Aumenta el consumo de drogas entre soldados. Imagen extraída de: Monitor de Oriente.

 

Diferencia entre microtráfico y narcomenudeo

Sin embargo, el microtráfico se diferencia del narcomenudeo, en que este último es una organización empleada para el suministro de drogas en pequeñas cantidades, encargada de satisfacer las necesidades de los consumidores. Productos comercializados en “puntos de venta” específicos como casas, barrios, edificios, lotes y otros lugares.

Por lo tanto, con esta micromodalidad no se está hablando de organizaciones criminales particulares, sino de redes informales, donde participan múltiples competidores, reguladores, vendedores y demás, para que el negocio se pueda estabilizar y para que funcione lucrativamente, reduciendo el tráfico en el país a un cuerpo que funciona sin cabeza alguna.

Así las cosas, el microtráfico supone un nuevo modelo de negocio con mercados que antes no tenían tanta influencia: Cundinamarca con 22% de participación de distribución; Valle del Cauca con 14% y Antioquia con 12%. (Ver) Departamentos donde en otro tiempo tuvieron su hegemonía las grandes organizaciones, y que como es lógico, siguió al narcomenudeo o micro tráfico, controlado por otras bandas o grupos dispersos afines a sus propios intereses.

Sobre la base de esta modalidad es que el gobierno ha podido determinar que para el 2017 existían alrededor de 884.000 mil consumidores en todo el país, y hoy, en pleno 2019, hay 1´500.000, donde el 56% de ellos, corresponde a 832 mil consumidores que se encuentran en las ciudades de Bogotá, Barranquilla, Medellín, Bucaramanga, Santa Marta y Pereira.

Hecho estadístico que genera alarma, si se tiene en cuenta que son casi 40 años donde se ha luchado con campañas en contra de la legalización de las drogas (todas, o al menos las conocidas) con regulación expresa del gobierno por medio del Ministerio de Salud, ONGs, o Instituciones internacionales. Una campaña que ha fracasado, pero que se modifica de cuando en cuando para lograr encontrar una solución a la crisis actual que vive en país ya que es un fenómeno que muta en formas de violencia, exclusión social, problemas de salubridad, seguridad interna, etc.

 

Narcomenudo. Imagen extraída de: Aire de Santa Fe.

 

El Departamento Nacional de Planeación (DNP), con Gabriel Cifuentes a la cabeza, afirma que si bien no se ha dejado de lado el narcotráfico internacional en Colombia (incluso hay capturas recientes e importantes como la de Omar Olmedo Paredes, en Nariño), las rentas internas vuelven al mercado local mucho más atractivo. (Ver)

Lo cierto es que hay una desproporción clara entre los inmensos esfuerzos del gobierno central, ejecutados a un costo altísimo, invirtiendo dinero, creando programas, solicitando ayuda internacional y otras estrategias y los resultados que hasta el momento se han conseguido en materia de reducción o eliminación del micro tráfico, que paradójicamente por ser organizaciones fragmentadas, deberían ser más fáciles de erradicar.

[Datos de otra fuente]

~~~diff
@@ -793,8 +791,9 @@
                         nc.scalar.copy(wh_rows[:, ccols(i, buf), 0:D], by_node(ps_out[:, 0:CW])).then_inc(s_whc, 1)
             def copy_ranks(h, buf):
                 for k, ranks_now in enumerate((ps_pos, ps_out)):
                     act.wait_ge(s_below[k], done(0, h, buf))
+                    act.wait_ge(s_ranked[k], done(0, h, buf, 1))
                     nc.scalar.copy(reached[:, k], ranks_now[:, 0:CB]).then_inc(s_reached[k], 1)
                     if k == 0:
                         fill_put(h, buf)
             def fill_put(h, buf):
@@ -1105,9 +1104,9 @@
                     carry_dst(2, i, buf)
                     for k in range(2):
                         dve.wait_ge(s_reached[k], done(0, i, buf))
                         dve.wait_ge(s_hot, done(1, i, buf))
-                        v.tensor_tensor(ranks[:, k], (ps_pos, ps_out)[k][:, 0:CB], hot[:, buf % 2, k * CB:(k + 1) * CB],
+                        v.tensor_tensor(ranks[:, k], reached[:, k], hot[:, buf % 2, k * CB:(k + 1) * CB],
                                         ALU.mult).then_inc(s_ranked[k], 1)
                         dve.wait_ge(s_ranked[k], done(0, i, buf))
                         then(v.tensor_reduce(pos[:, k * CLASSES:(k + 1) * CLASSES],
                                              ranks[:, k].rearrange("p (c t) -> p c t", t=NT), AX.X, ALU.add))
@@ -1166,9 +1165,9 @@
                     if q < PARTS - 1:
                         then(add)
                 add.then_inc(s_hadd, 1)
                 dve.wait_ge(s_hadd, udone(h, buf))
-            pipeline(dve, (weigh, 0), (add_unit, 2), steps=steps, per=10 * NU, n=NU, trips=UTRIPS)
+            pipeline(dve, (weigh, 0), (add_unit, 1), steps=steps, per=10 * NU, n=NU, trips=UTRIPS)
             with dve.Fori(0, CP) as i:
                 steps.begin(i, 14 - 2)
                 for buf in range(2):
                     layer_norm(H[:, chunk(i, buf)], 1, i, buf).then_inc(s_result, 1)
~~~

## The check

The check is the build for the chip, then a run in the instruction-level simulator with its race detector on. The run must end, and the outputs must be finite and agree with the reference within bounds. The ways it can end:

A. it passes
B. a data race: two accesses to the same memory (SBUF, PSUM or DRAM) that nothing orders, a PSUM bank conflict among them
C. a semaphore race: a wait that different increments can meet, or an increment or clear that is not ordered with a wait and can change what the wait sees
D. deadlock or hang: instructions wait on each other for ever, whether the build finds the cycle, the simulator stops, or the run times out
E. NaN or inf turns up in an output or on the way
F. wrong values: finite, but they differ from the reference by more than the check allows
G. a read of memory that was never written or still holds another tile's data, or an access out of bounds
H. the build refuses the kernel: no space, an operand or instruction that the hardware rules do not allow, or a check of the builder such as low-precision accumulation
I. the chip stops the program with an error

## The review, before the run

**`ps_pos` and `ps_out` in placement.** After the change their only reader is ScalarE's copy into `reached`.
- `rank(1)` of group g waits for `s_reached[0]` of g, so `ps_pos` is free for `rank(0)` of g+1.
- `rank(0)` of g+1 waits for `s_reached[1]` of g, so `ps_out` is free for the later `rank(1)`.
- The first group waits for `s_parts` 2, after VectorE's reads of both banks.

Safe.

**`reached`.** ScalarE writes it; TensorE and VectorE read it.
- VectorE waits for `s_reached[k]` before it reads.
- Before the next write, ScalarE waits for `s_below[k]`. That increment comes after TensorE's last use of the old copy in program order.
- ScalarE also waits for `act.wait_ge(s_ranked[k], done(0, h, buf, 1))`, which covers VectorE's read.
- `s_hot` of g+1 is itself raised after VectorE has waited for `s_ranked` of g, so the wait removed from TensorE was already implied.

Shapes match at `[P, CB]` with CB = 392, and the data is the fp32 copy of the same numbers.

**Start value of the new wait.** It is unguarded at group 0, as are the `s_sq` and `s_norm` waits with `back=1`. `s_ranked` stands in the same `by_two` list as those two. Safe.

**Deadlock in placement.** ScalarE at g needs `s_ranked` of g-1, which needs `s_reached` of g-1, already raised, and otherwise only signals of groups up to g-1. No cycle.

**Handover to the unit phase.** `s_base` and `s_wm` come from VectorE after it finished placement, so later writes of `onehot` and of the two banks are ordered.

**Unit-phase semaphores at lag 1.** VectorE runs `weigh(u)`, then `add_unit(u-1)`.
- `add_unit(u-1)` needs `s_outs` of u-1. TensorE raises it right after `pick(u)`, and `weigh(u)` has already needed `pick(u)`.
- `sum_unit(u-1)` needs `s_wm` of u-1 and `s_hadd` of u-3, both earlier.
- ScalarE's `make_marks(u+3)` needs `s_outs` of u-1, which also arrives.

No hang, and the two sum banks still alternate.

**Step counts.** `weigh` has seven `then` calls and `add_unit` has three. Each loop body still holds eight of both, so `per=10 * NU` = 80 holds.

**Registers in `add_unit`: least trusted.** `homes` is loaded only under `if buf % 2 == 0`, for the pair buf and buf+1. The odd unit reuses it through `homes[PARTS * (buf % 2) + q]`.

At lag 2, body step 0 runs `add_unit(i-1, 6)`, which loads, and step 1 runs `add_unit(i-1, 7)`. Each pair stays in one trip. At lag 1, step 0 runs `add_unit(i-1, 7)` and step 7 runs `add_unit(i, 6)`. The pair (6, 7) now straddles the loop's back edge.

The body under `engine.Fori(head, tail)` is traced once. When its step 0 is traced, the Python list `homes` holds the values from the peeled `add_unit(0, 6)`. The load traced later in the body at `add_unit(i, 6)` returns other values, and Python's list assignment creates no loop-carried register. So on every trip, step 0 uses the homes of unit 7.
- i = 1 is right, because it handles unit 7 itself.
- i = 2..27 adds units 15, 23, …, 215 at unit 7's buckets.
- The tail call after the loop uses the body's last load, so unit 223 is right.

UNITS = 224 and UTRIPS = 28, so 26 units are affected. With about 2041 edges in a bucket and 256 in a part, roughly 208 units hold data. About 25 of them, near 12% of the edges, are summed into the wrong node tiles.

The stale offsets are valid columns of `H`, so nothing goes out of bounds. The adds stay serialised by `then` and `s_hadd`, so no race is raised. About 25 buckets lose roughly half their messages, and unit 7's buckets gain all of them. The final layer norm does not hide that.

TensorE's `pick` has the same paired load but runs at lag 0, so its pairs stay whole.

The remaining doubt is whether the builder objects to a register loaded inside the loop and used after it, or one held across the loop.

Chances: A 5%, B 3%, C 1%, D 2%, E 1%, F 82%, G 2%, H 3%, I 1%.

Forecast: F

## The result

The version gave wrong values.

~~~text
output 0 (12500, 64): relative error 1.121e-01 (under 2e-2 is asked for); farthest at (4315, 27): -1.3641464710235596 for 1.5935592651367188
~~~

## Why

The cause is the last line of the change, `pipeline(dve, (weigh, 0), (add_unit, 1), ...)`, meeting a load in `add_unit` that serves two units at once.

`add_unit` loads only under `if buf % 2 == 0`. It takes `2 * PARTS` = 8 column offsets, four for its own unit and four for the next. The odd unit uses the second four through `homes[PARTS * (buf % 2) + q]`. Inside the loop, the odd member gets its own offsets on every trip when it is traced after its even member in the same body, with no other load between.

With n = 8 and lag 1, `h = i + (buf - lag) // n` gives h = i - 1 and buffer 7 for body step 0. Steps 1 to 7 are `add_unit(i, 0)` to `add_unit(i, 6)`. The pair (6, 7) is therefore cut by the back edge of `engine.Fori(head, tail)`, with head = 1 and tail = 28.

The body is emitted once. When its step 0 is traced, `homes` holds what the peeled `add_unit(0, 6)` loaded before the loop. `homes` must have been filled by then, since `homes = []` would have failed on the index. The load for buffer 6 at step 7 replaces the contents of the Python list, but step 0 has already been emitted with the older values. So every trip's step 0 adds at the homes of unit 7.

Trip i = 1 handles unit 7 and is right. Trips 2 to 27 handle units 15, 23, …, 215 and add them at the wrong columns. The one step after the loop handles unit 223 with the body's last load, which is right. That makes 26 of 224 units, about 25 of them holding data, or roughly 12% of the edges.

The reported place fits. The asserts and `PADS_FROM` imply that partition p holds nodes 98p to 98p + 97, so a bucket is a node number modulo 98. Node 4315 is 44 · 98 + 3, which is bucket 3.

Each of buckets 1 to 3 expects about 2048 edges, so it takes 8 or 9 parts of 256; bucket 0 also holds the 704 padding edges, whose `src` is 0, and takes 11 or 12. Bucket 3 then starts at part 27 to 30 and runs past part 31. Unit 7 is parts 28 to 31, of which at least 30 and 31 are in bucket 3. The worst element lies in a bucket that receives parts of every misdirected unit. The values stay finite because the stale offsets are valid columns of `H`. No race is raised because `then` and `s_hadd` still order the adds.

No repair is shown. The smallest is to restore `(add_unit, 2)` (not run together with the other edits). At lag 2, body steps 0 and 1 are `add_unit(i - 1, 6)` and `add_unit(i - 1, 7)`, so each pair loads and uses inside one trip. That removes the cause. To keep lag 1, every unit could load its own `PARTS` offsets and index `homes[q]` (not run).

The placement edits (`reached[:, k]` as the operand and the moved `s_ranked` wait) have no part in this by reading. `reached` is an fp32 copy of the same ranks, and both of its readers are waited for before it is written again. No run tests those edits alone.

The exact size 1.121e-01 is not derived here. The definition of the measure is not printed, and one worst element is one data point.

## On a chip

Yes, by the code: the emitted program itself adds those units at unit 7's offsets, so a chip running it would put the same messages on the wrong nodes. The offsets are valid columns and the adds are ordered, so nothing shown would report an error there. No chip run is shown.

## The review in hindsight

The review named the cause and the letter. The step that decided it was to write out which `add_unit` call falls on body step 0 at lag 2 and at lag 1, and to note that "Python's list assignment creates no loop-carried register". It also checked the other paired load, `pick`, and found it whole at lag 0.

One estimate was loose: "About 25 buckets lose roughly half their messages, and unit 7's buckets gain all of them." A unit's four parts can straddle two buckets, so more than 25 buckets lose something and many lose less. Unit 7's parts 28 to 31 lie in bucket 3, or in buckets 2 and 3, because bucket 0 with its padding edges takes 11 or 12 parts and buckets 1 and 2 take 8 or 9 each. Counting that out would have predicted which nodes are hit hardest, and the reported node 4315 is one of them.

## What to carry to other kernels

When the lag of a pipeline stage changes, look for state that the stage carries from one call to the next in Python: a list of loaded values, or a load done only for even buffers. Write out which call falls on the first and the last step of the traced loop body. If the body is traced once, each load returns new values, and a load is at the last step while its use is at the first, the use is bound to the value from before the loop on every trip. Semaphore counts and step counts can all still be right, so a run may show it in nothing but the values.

Incluso se acepta, como parte del fracaso del gobierno, que estas nuevas organizaciones ilícitas han venido sufriendo mutaciones al captar menores de edad para la distribución de drogas, encontrar futuros consumidores y propiciar la prostitución infantil, el sicariato adolescente, y otras formas no punibles por el Código Penal Colombiano.

Así, desde el macrotráfico o el narcotráfico con fines de comercialización al exterior, el proceso político contras las drogas, las nuevas modalidades de distribución y venta de la misma, hasta la aparición moderna del microtráfico, se ha visto una evolución, es decir, una disminución de  la problemática; sin embargo, esto a la par representa un retroceso en materia de leyes, decretos, sentencias, o hechos claves del gobierno nacional que ayude o aporte a consolidar un país sano social y democráticamente libre de drogas y con personas no dependientes.